Kubernetes provides a set of primitives to run resilient, distributed applications. It takes care of scaling and automatic failover for your application and it provides deployment patterns and APIs that allow you to automate resource management and provision new workloads.
One of the main challenges that developers face is how to focus more on the details of the code rather than the infrastructure where that code runs. For that, serverless is one of the leading architectural paradigms to address this challenge. There are various platforms that allow you to run serverless applications either deployed as single functions or running inside containers, such as AWS Lambda, AWS Fargate, and Azure Functions. These managed platforms come with some drawbacks like:
- Vendor lock-in
- Constraint in the size of the application binary/artifacts
- Cold start performance
You could be in a situation where you're only allowed to run applications within a private data center, or you may be using Kubernetes but you'd like to harness the benefits of serverless. There are different open-source platforms, such as Knative and OpenFaaS, that use Kubernetes to abstract the infrastructure from the developer, allowing you to deploy and manage your applications using serverless architecture and patterns. Using any of those platforms takes away the problems mentioned in the previous paragraph.
This article will show you how to deploy and manage serverless applications using Knative and Kubernetes.
Serverless computing is a development model that allows you to build and run applications without having to manage servers. It describes a model where a cloud provider handles the routine work of provisioning, maintaining, and scaling the server infrastructure, while the developers can simply package and upload their code for deployment. Serverless apps can automatically scale up and down as needed, without any extra configuration by the developer.

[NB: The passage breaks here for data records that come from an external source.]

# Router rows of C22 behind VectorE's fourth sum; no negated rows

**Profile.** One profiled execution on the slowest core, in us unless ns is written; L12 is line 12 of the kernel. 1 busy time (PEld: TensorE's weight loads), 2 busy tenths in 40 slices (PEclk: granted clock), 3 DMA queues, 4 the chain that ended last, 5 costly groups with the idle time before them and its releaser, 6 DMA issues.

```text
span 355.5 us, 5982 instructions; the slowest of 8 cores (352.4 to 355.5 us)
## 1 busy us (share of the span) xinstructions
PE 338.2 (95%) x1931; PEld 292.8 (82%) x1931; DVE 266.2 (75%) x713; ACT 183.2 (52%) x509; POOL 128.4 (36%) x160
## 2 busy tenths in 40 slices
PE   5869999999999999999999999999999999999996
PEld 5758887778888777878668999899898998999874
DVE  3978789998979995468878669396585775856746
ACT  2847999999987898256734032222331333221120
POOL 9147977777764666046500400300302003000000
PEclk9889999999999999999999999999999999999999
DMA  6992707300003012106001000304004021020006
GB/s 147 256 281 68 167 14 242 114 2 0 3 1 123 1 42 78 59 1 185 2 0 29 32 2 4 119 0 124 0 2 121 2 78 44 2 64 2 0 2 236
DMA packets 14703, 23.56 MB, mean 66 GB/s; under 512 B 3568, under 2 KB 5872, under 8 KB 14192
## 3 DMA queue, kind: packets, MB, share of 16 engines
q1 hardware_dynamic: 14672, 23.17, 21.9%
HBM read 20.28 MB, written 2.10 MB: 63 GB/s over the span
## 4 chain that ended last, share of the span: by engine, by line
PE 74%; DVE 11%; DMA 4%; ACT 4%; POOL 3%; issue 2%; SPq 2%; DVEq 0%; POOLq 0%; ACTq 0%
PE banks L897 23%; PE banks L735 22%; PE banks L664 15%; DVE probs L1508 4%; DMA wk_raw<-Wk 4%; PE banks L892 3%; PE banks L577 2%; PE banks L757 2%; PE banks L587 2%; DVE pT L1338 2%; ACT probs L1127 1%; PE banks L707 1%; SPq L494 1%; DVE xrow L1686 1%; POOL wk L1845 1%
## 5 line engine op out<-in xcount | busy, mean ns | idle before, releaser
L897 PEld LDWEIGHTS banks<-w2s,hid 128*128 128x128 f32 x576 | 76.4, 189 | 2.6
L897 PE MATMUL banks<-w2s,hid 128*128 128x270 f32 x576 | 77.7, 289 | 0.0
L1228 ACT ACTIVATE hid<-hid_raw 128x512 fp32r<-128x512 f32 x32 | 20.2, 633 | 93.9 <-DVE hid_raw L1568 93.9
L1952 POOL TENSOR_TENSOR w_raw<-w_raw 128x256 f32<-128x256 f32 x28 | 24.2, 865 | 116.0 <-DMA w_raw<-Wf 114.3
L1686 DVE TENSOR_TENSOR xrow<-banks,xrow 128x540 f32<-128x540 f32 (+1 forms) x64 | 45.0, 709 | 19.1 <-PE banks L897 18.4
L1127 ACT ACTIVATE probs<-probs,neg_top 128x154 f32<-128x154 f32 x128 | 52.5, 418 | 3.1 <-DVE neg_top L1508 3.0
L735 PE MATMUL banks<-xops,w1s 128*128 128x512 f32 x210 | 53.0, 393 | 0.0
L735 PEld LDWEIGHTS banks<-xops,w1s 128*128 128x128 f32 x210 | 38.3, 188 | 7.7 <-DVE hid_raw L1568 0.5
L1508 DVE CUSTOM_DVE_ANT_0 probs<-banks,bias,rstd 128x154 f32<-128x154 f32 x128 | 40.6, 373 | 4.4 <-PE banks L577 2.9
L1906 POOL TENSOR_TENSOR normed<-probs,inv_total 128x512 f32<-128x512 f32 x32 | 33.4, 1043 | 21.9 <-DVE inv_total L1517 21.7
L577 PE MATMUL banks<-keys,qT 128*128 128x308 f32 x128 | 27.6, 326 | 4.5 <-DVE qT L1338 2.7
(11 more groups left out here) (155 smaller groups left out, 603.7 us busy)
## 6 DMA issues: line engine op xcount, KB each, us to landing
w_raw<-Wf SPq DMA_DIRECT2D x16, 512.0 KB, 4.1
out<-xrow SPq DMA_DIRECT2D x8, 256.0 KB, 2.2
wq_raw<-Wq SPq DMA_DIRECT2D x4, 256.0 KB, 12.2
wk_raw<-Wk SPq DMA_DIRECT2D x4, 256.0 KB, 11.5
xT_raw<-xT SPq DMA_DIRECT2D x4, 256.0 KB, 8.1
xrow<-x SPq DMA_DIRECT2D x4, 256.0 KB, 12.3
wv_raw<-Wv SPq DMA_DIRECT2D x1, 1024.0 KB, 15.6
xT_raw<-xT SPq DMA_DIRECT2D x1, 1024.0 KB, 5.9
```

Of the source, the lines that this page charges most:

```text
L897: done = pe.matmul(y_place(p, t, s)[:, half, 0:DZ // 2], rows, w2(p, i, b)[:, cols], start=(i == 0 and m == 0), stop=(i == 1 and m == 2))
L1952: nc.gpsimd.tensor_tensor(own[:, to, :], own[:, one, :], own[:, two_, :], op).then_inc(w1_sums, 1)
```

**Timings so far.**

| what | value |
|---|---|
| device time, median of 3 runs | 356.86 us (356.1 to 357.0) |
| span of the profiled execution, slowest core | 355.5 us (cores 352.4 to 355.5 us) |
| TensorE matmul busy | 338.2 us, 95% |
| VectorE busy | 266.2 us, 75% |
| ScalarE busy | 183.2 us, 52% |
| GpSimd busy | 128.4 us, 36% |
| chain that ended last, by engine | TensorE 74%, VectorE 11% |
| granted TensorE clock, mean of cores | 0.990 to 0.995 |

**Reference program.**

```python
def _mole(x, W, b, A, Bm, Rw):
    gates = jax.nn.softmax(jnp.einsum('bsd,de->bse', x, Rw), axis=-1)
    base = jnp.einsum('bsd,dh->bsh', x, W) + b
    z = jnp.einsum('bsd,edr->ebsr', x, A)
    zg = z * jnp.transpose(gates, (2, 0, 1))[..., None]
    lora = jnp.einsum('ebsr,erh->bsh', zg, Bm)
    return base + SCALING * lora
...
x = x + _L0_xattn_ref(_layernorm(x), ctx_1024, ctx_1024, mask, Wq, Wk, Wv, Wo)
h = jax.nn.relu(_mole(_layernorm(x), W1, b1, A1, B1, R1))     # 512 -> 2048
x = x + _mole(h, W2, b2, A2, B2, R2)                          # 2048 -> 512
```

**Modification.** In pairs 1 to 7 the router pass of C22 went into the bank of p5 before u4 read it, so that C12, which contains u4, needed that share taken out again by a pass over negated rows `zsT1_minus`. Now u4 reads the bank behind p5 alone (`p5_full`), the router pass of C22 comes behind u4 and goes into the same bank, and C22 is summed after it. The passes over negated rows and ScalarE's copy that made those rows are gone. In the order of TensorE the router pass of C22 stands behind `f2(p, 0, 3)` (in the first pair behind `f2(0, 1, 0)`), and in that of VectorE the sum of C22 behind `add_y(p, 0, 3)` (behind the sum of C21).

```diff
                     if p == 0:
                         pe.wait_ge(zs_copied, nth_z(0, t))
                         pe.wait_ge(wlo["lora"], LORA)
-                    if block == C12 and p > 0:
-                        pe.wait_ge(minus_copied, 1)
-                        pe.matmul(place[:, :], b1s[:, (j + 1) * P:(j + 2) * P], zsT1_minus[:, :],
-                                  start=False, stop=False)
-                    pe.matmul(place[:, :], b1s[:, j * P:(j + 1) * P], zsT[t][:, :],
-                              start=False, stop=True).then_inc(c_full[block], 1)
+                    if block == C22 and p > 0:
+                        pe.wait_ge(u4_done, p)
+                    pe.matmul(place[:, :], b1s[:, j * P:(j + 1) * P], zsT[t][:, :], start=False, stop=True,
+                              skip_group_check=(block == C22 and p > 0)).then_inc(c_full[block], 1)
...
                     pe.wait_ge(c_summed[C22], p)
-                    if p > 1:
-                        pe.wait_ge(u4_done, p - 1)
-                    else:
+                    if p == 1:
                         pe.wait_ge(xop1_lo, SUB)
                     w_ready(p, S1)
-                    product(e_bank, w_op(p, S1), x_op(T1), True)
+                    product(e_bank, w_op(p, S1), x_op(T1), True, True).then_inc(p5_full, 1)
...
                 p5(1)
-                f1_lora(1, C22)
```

As stated in a white paper by the CNCF serverless working group, there are two primary serverless personas:
- Developer: Writes code for and benefits from the serverless platform that provides them with the point of view that there are no servers and that their code is always running.
- Provider: Deploys the serverless platform for an external or internal customer.
The provider needs to manage servers (or containers) and will have some cost for running the platform, even when idle. A self-hosted system can still be considered serverless: Typically, one team acts as the provider and another as the developer.
In the Kubernetes landscape, there are various ways to run serverless apps. It can be through managed serverless platforms like IBM Cloud Code and Google Cloud Run, or open-source alternatives that you can self-host, such as OpenFaaS and Knative.
Knative is a set of Kubernetes components that provides serverless capabilities. It provides an event-driven platform that can be used to deploy and run applications and services that can auto-scale based on demand, with out-of-the-box support for monitoring, automatic renewal of TLS certificates, and more.
Knative is used by a lot of companies. In fact, it powers the Google Cloud Run platform, IBM Cloud Code Engine, and Scaleway serverless functions.
The basic deployment unit for Knative is a container that can receive incoming traffic. You give it a container image to run and Knative handles every other component needed to run and scale the application. The deployment and management of the containerized app is handled by one of the core components of Knative, called Knative Serving. Knative Serving is the component in Knative that manages the deployment and rollout of stateless services, plus its networking and autoscaling requirements.
The other core component of Knative is called Knative Eventing. This component provides an abstract way to consume Cloud Events from internal and external sources without writing extra code for different event sources. This article focuses on Knative Serving but you will learn about how to use and configure Knative Eventing for different use-cases in a future article.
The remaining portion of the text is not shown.